5-Sucede que, no caso dos autos, douto aresto não cura de avançar uma norma em ordem à qual fundamente a sua decisão, mas em contrapartida, é perdulário em enumerar acórdãos que, segundo diz, caucionam semelhante sentido decisório.
6-Porém, uma vez que estamos no plano do Direito, o n.º3 do art.3.º da mesma Lei fundamental garante que:
“A validade das leis e dos demais actos do Estado, das regiões autónomas, do poder local e de quaisquer outras entidades públicas depende da sua conformidade com a Constituição”. Entidades públicas essas que, segundo o Prof.

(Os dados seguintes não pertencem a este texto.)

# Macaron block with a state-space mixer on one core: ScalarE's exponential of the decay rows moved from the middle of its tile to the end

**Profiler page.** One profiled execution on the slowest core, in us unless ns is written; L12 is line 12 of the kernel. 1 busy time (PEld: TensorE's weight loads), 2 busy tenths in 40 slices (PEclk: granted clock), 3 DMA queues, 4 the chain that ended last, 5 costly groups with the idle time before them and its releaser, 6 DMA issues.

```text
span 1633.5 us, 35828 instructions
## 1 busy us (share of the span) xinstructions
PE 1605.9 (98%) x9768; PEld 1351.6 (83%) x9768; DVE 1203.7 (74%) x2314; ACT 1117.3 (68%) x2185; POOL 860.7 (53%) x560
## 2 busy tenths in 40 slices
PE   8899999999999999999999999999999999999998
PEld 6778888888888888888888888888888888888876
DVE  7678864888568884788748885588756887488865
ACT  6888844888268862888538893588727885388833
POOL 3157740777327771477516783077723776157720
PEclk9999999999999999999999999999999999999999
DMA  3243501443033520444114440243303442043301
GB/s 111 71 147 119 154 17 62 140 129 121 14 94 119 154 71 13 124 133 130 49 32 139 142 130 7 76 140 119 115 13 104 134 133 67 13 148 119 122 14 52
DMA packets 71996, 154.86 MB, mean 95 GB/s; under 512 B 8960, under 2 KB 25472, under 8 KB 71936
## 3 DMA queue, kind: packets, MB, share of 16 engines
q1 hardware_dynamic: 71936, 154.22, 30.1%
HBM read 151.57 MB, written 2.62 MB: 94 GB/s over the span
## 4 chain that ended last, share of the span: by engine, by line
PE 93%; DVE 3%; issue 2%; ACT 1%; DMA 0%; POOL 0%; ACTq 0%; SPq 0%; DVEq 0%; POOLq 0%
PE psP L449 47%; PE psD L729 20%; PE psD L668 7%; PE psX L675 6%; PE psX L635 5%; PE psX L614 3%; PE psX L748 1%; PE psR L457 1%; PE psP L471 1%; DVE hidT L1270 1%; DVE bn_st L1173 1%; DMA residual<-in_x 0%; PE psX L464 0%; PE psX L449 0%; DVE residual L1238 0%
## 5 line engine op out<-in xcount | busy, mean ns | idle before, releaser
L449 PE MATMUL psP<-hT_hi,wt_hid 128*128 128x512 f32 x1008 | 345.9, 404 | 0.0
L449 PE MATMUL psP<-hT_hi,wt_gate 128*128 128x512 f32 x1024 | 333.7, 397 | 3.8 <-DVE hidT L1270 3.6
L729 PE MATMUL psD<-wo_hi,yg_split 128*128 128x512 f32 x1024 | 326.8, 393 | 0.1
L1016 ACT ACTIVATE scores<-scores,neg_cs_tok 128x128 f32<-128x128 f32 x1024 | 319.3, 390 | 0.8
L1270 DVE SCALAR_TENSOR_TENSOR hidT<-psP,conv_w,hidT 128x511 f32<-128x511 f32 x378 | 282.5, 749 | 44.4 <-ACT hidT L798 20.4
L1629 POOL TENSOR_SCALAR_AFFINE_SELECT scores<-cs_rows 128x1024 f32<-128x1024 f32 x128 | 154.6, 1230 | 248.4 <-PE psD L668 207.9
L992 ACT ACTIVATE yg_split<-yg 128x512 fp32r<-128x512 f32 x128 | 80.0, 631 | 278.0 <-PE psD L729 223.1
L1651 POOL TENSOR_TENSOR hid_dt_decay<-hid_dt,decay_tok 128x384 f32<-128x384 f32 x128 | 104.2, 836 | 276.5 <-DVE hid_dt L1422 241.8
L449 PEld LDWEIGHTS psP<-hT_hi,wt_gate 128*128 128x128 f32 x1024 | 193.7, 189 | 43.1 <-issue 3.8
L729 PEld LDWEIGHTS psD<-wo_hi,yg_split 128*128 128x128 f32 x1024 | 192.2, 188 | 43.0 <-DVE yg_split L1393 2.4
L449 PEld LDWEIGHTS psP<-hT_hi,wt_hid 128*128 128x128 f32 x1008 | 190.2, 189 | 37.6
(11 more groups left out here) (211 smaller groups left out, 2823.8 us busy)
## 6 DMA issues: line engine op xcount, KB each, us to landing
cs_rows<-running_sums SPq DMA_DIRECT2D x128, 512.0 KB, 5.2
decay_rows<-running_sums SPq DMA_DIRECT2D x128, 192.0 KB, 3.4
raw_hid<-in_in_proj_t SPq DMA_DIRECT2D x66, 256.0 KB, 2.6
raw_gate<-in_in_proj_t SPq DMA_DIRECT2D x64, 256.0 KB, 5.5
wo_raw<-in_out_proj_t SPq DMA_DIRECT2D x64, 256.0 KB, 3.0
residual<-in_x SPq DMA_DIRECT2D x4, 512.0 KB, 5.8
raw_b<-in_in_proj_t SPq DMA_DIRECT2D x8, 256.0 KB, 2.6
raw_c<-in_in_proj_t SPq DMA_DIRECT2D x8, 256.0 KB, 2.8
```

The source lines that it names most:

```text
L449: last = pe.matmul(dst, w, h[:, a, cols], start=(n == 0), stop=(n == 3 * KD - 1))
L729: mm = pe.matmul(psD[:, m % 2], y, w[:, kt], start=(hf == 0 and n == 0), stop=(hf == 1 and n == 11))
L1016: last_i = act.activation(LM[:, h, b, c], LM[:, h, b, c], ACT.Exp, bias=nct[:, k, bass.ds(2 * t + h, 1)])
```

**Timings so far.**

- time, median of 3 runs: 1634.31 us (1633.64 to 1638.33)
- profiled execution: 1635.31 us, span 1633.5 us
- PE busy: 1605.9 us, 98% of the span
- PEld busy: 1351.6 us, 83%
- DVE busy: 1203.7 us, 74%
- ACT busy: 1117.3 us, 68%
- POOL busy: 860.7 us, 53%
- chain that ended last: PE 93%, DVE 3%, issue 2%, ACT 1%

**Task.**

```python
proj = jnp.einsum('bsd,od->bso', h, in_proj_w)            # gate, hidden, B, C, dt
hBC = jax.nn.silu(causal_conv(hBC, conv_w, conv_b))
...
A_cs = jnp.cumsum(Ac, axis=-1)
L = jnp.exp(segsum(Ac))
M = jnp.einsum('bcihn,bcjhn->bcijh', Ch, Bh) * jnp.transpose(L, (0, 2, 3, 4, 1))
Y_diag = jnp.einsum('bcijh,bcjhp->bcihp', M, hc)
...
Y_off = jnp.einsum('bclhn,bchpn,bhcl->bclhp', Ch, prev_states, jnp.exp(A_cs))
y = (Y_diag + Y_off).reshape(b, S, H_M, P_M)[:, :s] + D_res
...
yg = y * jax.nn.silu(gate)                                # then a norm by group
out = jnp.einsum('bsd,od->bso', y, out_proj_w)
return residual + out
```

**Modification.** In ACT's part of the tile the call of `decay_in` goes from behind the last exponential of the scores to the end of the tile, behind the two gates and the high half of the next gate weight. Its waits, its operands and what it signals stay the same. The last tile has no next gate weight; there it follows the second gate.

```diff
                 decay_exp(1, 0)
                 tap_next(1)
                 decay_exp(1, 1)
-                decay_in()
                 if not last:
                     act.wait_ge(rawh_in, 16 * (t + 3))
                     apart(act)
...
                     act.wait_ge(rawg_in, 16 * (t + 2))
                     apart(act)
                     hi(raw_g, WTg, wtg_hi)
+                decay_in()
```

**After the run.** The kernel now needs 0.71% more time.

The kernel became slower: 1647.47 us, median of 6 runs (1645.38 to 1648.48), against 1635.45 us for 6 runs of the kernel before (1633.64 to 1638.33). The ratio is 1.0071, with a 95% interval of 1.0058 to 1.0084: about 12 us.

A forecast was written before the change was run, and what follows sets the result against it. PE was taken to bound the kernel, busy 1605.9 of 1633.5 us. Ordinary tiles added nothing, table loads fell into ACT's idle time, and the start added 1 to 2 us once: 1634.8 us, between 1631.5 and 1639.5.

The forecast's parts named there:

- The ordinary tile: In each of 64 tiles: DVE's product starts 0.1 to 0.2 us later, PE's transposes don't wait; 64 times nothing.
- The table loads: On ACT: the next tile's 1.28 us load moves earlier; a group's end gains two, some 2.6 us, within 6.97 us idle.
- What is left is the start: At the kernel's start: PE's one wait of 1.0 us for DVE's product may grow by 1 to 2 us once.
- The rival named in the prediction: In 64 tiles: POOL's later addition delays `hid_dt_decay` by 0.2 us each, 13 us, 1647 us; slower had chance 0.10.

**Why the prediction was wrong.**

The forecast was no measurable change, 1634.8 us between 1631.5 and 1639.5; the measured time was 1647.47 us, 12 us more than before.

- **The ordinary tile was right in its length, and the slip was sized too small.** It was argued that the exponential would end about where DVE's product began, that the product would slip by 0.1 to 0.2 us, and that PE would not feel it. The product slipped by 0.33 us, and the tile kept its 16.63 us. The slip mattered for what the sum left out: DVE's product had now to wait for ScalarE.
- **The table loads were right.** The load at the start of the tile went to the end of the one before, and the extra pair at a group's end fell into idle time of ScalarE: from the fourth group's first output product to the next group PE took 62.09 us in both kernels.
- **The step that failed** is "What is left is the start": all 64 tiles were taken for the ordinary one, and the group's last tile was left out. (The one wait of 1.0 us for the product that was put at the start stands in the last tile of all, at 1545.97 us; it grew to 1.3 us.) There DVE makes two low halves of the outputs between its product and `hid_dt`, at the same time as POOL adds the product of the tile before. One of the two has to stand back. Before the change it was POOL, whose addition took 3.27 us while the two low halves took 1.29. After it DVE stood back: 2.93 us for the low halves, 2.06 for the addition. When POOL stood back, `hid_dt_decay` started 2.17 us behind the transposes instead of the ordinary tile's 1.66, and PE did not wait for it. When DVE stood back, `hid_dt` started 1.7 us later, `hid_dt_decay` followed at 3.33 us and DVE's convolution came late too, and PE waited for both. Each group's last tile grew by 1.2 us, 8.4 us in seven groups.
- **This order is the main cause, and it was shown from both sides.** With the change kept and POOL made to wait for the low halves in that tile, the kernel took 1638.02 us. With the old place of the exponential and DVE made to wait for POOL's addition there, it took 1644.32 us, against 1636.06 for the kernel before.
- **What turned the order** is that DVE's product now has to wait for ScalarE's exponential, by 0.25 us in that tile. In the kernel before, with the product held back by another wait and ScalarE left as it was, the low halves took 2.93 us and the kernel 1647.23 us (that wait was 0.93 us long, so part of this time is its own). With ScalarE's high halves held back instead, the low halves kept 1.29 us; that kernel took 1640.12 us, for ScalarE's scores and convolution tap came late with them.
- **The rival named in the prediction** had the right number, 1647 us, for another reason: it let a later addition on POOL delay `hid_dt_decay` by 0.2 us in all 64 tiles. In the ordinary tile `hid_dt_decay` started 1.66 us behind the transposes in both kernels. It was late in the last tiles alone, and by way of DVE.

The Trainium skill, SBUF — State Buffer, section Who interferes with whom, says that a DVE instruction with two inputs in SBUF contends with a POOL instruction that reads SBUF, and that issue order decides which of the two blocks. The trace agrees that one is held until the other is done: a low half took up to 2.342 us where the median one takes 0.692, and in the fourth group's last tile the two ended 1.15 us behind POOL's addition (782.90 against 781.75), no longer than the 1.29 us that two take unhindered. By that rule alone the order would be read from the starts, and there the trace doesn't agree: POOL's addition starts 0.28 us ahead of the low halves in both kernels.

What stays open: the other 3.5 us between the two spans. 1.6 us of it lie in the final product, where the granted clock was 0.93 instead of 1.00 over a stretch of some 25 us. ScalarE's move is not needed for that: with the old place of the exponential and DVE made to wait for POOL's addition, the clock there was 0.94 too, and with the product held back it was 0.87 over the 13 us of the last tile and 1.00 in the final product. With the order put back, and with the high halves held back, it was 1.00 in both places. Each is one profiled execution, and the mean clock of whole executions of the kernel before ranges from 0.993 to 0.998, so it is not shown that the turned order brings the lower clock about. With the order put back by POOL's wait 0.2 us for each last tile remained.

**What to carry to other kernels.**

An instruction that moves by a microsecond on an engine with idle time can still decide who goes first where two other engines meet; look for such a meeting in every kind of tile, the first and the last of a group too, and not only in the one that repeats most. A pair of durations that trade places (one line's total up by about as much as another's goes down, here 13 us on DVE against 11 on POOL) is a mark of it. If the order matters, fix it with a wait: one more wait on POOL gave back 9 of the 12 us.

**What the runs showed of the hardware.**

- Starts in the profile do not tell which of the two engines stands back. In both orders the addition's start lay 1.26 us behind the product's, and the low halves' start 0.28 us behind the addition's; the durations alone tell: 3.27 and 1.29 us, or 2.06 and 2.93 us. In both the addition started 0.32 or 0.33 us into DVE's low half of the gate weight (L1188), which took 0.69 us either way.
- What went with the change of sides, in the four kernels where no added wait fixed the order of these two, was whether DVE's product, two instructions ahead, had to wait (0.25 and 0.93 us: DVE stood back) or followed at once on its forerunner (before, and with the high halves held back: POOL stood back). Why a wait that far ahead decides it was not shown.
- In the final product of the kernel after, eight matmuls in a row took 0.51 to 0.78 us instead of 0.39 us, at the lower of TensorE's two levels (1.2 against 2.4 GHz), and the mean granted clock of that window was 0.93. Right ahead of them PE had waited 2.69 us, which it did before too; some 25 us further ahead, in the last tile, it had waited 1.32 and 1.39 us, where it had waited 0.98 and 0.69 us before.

Jorge Miranda abrange as próprias decisões dos tribunais, consideradas como actos jurídicos.
7-Mas se dúvidas houvessem, o art. 203.º da CRP garante que:
“Os tribunais são independentes e apenas estão sujeitos a lei”
Ou seja, salvo melhor opinião que não a expressada no aresto de que se requer a nulidade, o Tribunal não podia fundamentar a sua decisão com incidência nos acórdãos convocados, sendo certo que outros tantos acolhem o sentido contrário à decisão de que se requer a nulidade.
8-Por conseguinte, o melhor será o Tribunal ter a gentileza de indicar a lei em ordem à qual estriba a sua decisão, sendo que, de acordo com o art.2.º da Constituição, a República Portuguesa é um estado de direito democrático, onde a única fonte de direito que vincula os tribunais e as restantes entidades públicas é a lei tal com vem configurada no art.1l2.º da CRP e não à regra do precedente como no sistema da Common Law, em que a jurisprudência acaba por ser fonte de direito, o que não será o caso de Portugal, como está inscrito na Constituição e os doutos Juízes Conselheiros ensinam em qualquer faculdade de Direito».
6. Notificado, o recorrido pronunciou-se pela forma seguinte:
«1.º
A arguição de nulidade não tem qualquer sentido, uma vez que o acórdão n.º 273/10 encontra-se devidamente fundamentado.
2.º
Aliás, o recorrente, contraditoriamente, reconhece tal, uma vez que diz que “o Tribunal não podia fundamentar a sua decisão com incidência nos acórdãos convocados”.
3.º
Ora, o que extrai dessa afirmação é que o recorrente não concorda com a fundamentação, mas ela existe.
4.º
Poderíamos ainda acrescentar que, apesar do recorrente afirmar que há acórdãos em sentido contrário, não identifica nenhum».
7. O teor da fundamentação do Acórdão n.º 273/10, quando confrontado com o requerimento de arguição de nulidade do mesmo, aponta, claramente, no sentido de estarmos perante um incidente pós-decisório manifestamente infundado. Por esta razão, justifica-se que seja processado em separado, nos termos previstos no artigo 720.º do Código de Processo Civil, por remissão do artigo 84.º, n.º 8, da Lei de Organização, Funcionamento e Processo do Tribunal Constitucional».
8. Pelo exposto, decide-se:
a) Mandar extrair traslado das peças processuais de fls. 298, 299 e 301, da Decisão sumária n.º 166/10 e dos Acórdãos n.ºs 219/10 e 273/10, para processamento em separado do requerimento de fl. 298 e s., e de quaisquer outros que venham a ser apresentados, cuja decisão só será proferida uma vez pagas as custas em que a recorrente foi condenada neste Tribunal, as quais devem ser, entretanto, contadas.
b) Ordenar que, extraído o traslado, sejam os autos de imediato remetidos ao Supremo Tribunal de Justiça, para prosseguirem os seus termos (artigo 720.º, n.º 2, do Código de Processo Civil).
Lisboa, 22 de Setembro de 2010.- Maria João Antunes – Carlos Pamplona de Oliveira – Gil Galvão.